▶ Materials provided:
[Start of section]
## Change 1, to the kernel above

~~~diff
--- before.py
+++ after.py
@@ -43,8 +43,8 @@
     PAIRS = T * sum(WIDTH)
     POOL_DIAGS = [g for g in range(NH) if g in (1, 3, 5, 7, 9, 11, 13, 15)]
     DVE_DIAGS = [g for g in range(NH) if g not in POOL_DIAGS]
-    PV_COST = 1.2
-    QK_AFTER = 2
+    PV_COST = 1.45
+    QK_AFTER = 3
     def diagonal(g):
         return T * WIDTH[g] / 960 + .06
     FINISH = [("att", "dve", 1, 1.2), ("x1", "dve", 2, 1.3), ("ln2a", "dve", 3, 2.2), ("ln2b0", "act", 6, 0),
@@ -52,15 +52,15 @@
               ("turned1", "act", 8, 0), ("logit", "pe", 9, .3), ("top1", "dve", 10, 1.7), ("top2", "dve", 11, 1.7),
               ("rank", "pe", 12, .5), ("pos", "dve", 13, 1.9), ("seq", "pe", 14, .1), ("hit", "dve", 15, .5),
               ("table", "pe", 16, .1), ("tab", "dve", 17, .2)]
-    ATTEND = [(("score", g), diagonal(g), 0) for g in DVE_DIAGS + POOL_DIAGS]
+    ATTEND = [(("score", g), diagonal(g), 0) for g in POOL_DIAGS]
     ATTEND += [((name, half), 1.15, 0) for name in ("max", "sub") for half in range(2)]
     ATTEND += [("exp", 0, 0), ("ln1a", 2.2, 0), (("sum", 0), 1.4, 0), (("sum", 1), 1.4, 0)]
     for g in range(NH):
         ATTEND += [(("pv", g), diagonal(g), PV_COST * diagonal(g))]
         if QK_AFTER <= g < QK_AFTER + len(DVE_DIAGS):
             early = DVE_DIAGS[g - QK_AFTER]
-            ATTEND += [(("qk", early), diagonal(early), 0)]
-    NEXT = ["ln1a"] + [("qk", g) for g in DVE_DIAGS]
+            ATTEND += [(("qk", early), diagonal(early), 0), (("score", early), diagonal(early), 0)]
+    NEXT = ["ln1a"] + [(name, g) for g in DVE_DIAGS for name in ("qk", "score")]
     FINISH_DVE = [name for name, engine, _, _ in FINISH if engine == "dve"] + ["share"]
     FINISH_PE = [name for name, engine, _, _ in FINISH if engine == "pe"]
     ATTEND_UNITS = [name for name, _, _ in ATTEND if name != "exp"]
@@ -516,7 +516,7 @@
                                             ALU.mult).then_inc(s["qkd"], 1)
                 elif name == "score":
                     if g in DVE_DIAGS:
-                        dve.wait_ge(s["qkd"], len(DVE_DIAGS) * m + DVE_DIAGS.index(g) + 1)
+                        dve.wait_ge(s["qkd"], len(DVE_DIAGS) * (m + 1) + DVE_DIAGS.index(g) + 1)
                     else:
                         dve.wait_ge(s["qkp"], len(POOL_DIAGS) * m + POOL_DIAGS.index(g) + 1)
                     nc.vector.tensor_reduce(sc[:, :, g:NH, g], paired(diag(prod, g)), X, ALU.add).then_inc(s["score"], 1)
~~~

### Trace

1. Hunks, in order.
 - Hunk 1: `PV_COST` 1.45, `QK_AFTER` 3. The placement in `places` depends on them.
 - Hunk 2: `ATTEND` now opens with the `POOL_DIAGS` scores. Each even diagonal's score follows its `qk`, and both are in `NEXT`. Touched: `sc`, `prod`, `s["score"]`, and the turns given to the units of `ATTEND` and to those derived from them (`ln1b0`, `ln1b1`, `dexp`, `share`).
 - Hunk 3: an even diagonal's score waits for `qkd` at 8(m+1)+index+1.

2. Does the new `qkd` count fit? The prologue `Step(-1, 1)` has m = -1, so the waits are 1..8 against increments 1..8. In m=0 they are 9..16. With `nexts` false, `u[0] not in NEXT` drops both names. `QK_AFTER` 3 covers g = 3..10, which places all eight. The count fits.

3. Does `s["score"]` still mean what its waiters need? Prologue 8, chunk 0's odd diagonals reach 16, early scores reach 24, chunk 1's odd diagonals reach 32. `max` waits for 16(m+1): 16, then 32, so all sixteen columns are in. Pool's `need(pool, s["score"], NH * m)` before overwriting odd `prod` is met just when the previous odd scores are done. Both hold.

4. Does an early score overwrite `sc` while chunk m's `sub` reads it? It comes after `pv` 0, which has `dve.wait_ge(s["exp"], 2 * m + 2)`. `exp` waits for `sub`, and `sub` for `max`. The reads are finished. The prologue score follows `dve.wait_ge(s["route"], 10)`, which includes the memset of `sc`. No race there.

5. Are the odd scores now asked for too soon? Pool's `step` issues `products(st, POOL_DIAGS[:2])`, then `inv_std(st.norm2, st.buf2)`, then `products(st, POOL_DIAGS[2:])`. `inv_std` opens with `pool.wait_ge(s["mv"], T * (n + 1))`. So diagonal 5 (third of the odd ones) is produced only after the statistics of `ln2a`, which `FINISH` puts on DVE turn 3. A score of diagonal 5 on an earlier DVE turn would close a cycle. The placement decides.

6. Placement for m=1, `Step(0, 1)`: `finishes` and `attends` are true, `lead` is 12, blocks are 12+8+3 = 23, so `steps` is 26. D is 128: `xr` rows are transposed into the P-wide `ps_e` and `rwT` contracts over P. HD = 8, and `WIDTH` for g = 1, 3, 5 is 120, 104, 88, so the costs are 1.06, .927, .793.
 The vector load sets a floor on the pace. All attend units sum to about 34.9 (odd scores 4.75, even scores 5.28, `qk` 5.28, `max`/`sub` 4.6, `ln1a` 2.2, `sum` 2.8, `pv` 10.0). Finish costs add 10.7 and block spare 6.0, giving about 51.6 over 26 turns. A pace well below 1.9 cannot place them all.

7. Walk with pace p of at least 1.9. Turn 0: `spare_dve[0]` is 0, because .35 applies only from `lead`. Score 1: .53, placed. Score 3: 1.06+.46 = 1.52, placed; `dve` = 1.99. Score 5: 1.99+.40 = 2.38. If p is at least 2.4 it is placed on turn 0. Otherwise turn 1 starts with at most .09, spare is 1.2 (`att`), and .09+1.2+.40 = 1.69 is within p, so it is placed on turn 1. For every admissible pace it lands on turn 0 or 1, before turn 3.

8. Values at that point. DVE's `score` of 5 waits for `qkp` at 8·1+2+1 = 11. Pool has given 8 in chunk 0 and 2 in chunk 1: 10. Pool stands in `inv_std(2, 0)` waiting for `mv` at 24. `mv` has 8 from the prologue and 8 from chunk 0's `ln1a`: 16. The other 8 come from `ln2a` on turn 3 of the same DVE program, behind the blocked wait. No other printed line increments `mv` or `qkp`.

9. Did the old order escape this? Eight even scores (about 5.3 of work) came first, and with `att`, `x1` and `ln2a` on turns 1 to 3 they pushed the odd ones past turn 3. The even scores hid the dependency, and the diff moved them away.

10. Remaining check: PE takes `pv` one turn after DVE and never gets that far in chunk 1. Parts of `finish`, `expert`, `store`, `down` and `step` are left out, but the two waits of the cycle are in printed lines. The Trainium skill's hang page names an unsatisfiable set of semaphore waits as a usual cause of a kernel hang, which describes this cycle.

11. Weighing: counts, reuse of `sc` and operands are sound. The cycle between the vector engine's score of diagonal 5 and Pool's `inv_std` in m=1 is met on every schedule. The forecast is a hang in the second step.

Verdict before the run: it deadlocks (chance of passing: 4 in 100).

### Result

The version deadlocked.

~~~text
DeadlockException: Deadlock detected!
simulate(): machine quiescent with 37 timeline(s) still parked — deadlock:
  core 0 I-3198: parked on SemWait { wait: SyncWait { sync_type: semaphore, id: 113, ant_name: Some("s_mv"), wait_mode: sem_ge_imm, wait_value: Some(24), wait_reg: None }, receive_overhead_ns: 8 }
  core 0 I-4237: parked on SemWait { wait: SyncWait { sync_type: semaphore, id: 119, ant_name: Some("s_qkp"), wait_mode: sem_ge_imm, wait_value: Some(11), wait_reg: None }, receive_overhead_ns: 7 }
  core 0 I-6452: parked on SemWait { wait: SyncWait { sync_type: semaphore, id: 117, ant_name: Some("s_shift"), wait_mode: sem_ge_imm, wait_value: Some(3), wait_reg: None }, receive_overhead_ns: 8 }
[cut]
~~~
[End of section]
▶ Problem requirements: Take the listing above and repeat exactly the lines from the one containing "return T * WIDTH[g] / 960 + .06" through the one containing "POOL_DIAGS.index(g) + 1)", both included.

▶ Exercise solution:
         return T * WIDTH[g] / 960 + .06
     FINISH = [("att", "dve", 1, 1.2), ("x1", "dve", 2, 1.3), ("ln2a", "dve", 3, 2.2), ("ln2b0", "act", 6, 0),
@@ -52,15 +52,15 @@
               ("turned1", "act", 8, 0), ("logit", "pe", 9, .3), ("top1", "dve", 10, 1.7), ("top2", "dve", 11, 1.7),
               ("rank", "pe", 12, .5), ("pos", "dve", 13, 1.9), ("seq", "pe", 14, .1), ("hit", "dve", 15, .5),
               ("table", "pe", 16, .1), ("tab", "dve", 17, .2)]
-    ATTEND = [(("score", g), diagonal(g), 0) for g in DVE_DIAGS + POOL_DIAGS]
+    ATTEND = [(("score", g), diagonal(g), 0) for g in POOL_DIAGS]
     ATTEND += [((name, half), 1.15, 0) for name in ("max", "sub") for half in range(2)]
     ATTEND += [("exp", 0, 0), ("ln1a", 2.2, 0), (("sum", 0), 1.4, 0), (("sum", 1), 1.4, 0)]
     for g in range(NH):
         ATTEND += [(("pv", g), diagonal(g), PV_COST * diagonal(g))]
         if QK_AFTER <= g < QK_AFTER + len(DVE_DIAGS):
             early = DVE_DIAGS[g - QK_AFTER]
-            ATTEND += [(("qk", early), diagonal(early), 0)]
-    NEXT = ["ln1a"] + [("qk", g) for g in DVE_DIAGS]
+            ATTEND += [(("qk", early), diagonal(early), 0), (("score", early), diagonal(early), 0)]
+    NEXT = ["ln1a"] + [(name, g) for g in DVE_DIAGS for name in ("qk", "score")]
     FINISH_DVE = [name for name, engine, _, _ in FINISH if engine == "dve"] + ["share"]
     FINISH_PE = [name for name, engine, _, _ in FINISH if engine == "pe"]
     ATTEND_UNITS = [name for name, _, _ in ATTEND if name != "exp"]
@@ -516,7 +516,7 @@
                                             ALU.mult).then_inc(s["qkd"], 1)
                 elif name == "score":
                     if g in DVE_DIAGS:
-                        dve.wait_ge(s["qkd"], len(DVE_DIAGS) * m + DVE_DIAGS.index(g) + 1)
+                        dve.wait_ge(s["qkd"], len(DVE_DIAGS) * (m + 1) + DVE_DIAGS.index(g) + 1)
                     else:
                         dve.wait_ge(s["qkp"], len(POOL_DIAGS) * m + POOL_DIAGS.index(g) + 1)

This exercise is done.